Chose étrange, déconcertante au milieu d'une discussion, signe de concentration en plein devoir surveillé, apaisante après une colère. Inspiration, parfois, lorsque tout son, même la musique, devient lassante, ou blessante. Calme avant la tempête, souvent mauvais signe lorsqu'il s'installe dans un couple, ou dans un groupe. Certains l'aiment, car il est un compagnon de route inévitable. D'autres le haïssent, car il est trop fréquemment signe d'un mauvais tournant.

Ce silence, pour ma part, je le chéris autant que je le maudis. Il est mon fardeau depuis bien des années à présent, mais mon armure en même temps. Peut-être qu'un jour il s'en ira, peut-être qu'un jour j'entendrais à nouveau le son de ma voix. Peut-être qu'un jour les mots ne seront plus ma seule façon de m'exprimer, qu'un jour je pourrais de nouveau parler, crier, chanter. Les hommes en blancs disaient souvent que j'en était la cause, que pour parler il faudrait que je l'ose. Pourtant, moi, j'aimerais parler, ne pas être simplement condamnée à me taire et obéir, j'aimerais mais c'est indépendant de ma volonté. Alors, je m'y suis habituée, et peu à peu, j'ai terré cette envie quelque part, dans un coin de ma tête, en me disant que plus jamais je ne pourrais m'exprimer autrement qu'à travers un crayon et un morceau de papier arraché de mon bloc note.

Hantée, accompagnée par ce silence, j'avançais, en terrain inconnu, et pourtant pas tellement. Je me trouvais près d'une aire de jeux en ruines, qui n'avait pourtant de cesse de me rappeler celle de mon enfance. Je marchais au milieu des jeux démantelés, carbonisés, ou fondus, selon le matériaux dans lequel ils étaient fait ; effleurais parfois les restes noircis ou déformés, sans que rien ne bouge.

Et puis, un son retenti. Faible, étouffé, pourtant bien présent. Quelqu'un est là, tout près, trop peut-être même. Je l'aperçois alors, là bas, non loin. Je m'assied alors sur le bord des restes du tourniquet, qui laisse résonner un vieux grincement strident. Je me levai alors d'un coup, pour aller me cacher derrière les restes du toboggan, en profitant pour sortir mon bloc-notes et mon stylo, pour griffonner quelque chose, alors que la voix de l'inconnu portait jusqu'à ma cachette. Je pris une profonde inspiration, un courant glacial de peur s'écoulant un instant dans mes veines, avant que je ne fasse un pas de côté afin de me montrer, tendant juste la feuille arrachée en avant, tout en m'approchant prudemment.

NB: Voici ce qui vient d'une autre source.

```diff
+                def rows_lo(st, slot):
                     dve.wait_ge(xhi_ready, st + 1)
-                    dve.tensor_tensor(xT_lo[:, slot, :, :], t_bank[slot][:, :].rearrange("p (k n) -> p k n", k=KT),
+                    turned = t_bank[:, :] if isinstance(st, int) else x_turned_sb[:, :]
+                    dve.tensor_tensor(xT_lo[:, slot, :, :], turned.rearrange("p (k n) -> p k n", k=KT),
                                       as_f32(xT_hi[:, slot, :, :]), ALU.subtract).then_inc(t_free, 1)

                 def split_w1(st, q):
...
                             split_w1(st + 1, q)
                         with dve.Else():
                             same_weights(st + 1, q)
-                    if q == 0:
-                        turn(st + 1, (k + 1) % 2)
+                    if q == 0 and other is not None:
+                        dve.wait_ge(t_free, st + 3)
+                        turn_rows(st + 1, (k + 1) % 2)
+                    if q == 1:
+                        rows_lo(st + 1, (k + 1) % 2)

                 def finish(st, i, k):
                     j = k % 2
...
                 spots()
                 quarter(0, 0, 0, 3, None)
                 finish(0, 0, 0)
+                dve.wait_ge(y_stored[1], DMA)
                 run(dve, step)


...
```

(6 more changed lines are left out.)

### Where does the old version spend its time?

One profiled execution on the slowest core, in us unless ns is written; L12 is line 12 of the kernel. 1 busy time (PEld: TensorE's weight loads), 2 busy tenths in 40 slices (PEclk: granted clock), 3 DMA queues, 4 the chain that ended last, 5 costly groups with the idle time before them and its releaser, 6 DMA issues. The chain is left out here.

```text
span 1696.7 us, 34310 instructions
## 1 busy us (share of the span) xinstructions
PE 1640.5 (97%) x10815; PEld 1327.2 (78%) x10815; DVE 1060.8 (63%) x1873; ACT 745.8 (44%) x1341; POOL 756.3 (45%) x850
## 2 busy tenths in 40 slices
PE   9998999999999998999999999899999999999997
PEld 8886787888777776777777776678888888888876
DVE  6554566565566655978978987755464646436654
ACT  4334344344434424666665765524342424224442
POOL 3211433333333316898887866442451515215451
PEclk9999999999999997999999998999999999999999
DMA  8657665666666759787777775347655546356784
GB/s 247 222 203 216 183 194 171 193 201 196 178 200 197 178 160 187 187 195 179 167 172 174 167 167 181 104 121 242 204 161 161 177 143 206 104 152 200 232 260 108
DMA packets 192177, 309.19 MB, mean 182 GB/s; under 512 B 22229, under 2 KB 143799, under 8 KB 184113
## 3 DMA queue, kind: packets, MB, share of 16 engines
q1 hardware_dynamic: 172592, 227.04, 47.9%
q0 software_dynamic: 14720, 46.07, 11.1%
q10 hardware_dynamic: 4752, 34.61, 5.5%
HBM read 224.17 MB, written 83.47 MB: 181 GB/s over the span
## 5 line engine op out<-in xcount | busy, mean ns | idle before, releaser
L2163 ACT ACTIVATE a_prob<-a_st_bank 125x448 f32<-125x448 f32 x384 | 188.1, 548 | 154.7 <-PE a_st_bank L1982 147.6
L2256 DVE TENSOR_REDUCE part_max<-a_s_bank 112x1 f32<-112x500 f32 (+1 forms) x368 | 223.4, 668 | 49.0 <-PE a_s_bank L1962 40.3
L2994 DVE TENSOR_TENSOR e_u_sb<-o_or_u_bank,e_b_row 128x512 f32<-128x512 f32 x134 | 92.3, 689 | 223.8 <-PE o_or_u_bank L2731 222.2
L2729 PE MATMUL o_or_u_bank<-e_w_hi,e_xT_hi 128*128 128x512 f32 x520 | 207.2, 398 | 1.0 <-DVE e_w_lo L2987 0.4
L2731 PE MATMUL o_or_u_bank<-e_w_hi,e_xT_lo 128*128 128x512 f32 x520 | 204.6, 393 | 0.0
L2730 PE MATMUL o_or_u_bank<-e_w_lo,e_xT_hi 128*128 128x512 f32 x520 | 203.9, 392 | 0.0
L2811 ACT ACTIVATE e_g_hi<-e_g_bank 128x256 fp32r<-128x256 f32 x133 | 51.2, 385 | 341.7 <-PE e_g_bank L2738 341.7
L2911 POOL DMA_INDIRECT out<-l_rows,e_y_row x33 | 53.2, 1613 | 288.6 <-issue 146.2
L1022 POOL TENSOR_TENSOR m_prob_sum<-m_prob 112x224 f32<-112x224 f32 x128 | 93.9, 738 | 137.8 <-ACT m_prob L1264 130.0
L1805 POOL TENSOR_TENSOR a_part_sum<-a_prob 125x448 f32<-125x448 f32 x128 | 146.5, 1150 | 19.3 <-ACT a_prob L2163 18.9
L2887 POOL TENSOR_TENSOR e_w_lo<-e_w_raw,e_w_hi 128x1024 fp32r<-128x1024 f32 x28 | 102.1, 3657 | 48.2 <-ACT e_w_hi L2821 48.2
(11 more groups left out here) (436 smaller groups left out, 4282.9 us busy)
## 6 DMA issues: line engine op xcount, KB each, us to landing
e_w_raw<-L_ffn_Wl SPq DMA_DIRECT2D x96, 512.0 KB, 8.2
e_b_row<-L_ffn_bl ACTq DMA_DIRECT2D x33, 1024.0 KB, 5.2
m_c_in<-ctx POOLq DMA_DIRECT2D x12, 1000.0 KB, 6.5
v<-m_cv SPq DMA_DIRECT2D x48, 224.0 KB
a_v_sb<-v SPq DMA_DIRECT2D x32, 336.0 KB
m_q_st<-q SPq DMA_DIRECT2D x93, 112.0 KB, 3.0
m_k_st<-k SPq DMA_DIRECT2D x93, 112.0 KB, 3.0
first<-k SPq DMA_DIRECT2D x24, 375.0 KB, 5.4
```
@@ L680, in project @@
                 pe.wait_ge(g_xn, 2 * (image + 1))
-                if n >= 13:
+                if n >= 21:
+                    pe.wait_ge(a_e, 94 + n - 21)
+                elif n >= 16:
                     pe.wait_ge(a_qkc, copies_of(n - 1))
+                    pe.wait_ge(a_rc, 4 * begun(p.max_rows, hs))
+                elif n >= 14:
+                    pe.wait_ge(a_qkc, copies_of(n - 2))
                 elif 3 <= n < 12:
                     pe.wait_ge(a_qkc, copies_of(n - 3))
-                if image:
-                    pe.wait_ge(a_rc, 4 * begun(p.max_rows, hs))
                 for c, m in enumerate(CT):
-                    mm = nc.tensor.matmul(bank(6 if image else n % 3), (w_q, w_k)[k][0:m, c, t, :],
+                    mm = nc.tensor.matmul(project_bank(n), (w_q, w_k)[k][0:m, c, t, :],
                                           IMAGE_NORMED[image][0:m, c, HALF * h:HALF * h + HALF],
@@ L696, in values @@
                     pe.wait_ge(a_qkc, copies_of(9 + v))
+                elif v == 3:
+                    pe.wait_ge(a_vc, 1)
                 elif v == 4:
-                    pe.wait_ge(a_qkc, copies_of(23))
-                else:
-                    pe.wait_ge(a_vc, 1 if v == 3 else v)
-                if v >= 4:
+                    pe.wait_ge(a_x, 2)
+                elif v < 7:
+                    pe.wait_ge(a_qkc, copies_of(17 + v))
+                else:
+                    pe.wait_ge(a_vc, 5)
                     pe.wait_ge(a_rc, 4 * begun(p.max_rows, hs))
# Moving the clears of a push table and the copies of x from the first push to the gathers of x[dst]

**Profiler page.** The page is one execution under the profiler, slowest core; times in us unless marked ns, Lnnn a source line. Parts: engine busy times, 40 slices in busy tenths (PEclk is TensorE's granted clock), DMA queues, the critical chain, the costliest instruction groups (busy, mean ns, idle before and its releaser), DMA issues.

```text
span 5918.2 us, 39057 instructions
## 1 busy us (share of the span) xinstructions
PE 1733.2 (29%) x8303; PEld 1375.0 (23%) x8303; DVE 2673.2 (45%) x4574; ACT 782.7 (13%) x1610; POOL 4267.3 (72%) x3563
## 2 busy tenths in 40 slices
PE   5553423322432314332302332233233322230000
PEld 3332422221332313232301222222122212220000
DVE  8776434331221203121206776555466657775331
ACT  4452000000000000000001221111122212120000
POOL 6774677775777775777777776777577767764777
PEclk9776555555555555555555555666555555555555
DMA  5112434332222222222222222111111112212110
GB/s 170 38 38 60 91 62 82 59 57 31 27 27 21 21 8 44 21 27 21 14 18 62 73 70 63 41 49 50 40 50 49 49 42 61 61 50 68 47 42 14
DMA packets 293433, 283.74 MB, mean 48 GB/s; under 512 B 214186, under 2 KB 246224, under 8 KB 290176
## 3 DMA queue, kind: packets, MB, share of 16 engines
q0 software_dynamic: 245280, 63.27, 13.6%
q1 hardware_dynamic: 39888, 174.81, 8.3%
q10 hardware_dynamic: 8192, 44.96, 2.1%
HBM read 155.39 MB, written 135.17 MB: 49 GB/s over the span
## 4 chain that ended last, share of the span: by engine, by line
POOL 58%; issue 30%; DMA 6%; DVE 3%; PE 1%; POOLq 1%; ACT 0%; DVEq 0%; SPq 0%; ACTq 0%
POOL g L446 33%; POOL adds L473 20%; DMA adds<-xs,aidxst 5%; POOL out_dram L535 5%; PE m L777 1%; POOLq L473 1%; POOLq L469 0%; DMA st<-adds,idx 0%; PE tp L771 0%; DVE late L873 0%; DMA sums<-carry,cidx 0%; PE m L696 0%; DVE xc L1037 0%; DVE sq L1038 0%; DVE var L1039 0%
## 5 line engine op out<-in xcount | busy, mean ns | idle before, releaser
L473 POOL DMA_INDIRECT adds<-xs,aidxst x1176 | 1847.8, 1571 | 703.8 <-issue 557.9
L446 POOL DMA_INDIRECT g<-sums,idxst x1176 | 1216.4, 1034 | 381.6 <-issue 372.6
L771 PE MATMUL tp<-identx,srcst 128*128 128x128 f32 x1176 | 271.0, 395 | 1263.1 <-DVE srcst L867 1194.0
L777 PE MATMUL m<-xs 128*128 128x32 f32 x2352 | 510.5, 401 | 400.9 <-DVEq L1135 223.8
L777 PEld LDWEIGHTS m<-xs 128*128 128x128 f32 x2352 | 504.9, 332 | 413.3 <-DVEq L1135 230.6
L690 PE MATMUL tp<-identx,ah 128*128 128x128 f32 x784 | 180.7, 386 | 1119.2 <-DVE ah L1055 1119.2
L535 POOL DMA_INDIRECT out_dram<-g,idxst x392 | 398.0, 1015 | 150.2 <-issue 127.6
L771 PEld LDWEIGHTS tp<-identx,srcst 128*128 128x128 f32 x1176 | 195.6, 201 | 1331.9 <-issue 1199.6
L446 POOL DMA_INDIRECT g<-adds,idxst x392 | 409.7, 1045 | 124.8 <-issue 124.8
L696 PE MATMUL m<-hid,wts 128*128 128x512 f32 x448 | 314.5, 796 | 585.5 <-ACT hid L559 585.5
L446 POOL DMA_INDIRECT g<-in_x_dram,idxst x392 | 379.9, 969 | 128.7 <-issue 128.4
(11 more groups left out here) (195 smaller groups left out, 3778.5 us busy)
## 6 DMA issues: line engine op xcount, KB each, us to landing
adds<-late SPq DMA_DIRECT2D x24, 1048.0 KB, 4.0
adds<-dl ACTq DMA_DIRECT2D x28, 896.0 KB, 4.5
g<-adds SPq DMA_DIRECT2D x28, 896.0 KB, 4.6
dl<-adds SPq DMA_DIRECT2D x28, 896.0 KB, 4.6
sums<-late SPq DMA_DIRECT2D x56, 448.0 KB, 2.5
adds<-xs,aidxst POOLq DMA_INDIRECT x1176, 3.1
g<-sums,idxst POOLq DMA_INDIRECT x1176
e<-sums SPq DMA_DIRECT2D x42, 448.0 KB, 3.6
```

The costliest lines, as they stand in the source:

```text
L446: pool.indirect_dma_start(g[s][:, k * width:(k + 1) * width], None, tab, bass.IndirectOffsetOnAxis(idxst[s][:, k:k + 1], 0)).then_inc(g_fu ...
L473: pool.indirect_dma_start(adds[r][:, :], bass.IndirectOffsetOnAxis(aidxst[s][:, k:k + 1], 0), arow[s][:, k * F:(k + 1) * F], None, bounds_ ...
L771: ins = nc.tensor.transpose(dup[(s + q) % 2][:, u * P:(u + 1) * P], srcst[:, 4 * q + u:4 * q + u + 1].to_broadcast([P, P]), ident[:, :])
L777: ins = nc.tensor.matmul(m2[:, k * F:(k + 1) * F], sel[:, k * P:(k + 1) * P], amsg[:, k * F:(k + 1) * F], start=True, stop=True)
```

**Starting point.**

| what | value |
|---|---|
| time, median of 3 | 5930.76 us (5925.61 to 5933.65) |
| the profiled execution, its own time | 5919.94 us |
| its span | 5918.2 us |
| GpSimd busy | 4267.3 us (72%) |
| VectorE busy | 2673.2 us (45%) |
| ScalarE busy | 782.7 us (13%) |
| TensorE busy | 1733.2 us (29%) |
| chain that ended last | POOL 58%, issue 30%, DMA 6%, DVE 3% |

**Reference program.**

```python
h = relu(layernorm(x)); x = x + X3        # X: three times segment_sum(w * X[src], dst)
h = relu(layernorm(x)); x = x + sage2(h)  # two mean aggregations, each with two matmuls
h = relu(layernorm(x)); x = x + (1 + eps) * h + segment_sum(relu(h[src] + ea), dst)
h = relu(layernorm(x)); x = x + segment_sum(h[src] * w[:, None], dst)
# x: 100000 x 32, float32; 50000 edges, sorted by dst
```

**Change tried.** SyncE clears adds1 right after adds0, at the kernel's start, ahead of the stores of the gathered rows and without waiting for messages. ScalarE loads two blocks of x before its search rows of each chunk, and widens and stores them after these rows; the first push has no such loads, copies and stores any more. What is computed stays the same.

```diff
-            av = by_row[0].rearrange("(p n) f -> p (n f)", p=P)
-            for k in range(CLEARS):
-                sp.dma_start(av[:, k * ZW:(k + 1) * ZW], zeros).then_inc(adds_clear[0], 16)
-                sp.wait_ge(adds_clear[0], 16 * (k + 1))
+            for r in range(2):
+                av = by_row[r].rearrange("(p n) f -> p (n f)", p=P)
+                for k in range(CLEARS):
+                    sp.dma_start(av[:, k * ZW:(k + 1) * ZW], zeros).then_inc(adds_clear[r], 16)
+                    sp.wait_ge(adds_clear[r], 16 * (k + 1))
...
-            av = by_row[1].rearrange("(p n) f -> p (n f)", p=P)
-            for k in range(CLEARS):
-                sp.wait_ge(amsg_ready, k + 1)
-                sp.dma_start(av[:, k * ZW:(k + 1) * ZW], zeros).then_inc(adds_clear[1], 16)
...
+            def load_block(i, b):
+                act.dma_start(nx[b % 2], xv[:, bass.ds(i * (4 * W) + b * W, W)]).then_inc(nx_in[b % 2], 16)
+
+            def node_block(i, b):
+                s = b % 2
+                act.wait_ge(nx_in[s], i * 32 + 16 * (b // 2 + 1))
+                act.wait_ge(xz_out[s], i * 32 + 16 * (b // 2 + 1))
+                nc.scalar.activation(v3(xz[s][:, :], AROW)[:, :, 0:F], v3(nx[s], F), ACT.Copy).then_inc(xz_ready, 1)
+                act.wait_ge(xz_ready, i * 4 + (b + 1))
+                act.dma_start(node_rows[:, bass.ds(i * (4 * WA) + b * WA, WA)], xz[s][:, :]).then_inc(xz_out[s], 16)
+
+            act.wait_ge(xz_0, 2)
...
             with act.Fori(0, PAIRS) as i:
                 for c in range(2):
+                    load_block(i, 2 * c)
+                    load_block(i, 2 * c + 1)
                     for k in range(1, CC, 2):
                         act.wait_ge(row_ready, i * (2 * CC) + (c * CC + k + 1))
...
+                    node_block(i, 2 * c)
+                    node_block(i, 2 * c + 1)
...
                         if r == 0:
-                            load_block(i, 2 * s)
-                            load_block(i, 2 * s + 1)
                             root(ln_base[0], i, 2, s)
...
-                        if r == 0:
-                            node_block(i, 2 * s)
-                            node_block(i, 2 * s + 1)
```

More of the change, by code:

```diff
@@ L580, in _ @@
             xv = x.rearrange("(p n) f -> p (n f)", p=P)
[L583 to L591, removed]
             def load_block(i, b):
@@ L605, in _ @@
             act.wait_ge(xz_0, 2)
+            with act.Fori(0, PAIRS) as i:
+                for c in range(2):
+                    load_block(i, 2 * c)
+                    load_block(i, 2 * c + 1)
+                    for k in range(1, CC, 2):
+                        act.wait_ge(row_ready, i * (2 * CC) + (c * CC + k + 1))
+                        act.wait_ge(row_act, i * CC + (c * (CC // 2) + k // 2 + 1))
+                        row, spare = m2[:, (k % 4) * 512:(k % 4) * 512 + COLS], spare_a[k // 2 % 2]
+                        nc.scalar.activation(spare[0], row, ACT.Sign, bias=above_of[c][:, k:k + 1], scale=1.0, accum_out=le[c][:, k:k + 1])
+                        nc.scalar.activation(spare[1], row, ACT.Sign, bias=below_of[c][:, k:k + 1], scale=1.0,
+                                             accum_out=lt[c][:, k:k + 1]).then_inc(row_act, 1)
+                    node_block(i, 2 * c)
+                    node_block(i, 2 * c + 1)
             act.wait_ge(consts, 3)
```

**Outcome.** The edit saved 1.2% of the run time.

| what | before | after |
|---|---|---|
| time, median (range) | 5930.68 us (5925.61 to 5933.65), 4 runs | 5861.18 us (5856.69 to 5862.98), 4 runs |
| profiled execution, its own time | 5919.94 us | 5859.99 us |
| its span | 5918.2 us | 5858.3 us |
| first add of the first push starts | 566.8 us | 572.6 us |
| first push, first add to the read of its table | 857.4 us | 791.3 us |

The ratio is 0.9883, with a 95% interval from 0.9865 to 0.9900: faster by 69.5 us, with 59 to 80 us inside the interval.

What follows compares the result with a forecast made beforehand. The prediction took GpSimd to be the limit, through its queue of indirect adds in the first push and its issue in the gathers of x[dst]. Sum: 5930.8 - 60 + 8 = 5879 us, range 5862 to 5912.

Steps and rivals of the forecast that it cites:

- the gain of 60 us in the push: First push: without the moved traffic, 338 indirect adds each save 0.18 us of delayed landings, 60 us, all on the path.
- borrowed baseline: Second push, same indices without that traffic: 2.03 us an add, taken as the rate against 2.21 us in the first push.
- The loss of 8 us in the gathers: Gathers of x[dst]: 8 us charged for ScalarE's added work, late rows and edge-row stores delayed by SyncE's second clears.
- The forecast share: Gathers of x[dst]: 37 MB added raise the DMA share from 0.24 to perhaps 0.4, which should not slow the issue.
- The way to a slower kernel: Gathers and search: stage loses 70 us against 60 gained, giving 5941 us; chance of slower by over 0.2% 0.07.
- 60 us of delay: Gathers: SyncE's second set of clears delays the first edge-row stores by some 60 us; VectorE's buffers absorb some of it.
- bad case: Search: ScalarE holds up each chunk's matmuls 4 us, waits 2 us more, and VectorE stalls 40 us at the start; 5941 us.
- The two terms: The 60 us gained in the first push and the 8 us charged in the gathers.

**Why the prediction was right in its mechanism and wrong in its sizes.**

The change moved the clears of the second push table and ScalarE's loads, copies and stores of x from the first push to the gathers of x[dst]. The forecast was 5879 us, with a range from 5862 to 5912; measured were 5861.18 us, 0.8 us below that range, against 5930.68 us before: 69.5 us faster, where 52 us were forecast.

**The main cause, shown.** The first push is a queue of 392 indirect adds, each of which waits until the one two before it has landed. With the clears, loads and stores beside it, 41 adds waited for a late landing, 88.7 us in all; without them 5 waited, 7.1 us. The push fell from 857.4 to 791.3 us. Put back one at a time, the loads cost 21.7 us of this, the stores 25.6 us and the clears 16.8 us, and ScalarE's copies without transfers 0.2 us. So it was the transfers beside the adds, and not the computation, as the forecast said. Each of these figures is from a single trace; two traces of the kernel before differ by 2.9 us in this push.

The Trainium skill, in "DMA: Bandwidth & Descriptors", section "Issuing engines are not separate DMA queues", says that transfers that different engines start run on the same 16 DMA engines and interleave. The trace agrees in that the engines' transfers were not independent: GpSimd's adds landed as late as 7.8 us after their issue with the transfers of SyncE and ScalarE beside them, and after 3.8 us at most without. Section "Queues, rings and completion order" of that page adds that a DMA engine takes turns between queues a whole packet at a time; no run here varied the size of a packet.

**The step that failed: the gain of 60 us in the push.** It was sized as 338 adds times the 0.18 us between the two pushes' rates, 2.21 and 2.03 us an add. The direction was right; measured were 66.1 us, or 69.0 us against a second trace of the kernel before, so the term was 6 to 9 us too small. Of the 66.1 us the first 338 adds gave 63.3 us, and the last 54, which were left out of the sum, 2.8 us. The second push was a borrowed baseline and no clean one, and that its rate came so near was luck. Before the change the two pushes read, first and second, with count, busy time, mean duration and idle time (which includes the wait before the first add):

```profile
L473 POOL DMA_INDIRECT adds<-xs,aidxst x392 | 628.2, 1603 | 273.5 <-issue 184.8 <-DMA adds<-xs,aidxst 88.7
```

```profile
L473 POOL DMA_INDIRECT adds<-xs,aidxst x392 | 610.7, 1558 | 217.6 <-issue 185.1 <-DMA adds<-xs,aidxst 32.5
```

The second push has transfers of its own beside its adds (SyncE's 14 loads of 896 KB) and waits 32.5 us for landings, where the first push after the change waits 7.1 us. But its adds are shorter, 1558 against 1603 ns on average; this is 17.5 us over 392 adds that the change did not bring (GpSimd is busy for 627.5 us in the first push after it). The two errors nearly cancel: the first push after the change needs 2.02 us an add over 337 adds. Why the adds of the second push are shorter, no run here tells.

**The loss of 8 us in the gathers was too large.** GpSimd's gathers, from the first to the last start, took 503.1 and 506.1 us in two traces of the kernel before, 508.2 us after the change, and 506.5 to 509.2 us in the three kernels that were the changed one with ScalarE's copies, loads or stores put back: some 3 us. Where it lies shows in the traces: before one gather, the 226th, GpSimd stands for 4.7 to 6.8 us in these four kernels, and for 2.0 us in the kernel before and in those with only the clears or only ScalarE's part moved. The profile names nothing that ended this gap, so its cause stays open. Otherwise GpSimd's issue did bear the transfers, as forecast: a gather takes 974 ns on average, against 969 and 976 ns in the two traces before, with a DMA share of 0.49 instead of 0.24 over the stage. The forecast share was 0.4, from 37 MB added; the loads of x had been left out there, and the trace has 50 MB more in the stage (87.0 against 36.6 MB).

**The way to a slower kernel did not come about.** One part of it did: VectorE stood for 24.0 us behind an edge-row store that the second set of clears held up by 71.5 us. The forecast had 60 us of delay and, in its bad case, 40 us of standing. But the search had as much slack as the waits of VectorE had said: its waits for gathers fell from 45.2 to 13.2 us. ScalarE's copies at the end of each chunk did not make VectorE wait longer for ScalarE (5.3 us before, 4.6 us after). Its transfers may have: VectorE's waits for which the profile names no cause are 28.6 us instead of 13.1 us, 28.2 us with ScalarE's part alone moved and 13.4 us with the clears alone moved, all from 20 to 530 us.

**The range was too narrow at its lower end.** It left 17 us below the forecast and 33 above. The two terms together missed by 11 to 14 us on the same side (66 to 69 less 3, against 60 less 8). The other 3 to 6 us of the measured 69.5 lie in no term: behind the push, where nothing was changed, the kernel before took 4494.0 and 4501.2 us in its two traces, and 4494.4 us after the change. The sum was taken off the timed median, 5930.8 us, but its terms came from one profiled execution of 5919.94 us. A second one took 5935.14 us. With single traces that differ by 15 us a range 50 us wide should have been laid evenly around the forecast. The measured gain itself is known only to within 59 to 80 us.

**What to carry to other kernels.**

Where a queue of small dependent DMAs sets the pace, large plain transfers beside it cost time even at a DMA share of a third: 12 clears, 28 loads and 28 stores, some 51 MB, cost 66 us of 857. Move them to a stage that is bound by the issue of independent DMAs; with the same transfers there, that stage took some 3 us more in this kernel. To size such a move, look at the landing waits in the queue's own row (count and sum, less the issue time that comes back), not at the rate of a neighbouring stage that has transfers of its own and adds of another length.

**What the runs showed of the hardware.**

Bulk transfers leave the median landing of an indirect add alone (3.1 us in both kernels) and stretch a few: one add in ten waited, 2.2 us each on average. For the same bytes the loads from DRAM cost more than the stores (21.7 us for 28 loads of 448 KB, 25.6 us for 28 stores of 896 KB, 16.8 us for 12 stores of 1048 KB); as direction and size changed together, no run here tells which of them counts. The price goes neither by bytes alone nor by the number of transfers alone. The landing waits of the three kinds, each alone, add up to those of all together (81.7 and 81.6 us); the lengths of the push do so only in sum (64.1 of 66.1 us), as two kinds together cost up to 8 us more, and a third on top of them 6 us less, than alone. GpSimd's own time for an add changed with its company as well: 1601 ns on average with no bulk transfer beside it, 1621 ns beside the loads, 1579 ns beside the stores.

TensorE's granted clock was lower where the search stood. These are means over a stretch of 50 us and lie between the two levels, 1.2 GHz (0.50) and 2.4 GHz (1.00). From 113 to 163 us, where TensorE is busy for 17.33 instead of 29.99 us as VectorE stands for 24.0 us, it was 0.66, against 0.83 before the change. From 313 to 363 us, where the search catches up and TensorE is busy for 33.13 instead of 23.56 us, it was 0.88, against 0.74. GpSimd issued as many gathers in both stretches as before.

« Excuse-moi, je ne suis pas là en tant qu'ennemie. Je prenais juste un peu de bon temps ici... Même si c'est peut-être un peu trop lugubre, au moins c'est calme. Désolée, si je te dérange. »

En même temps, je pris un petit air vraiment désolée, espérant juste qu'il n'était pas de ces violents qui n'hésitent pas à s'acharner sur de petits êtres sans défense tels que moi.



Bon bah, comme c'est libre, je rejoins, en espérant que ce soit encore d'actualité :')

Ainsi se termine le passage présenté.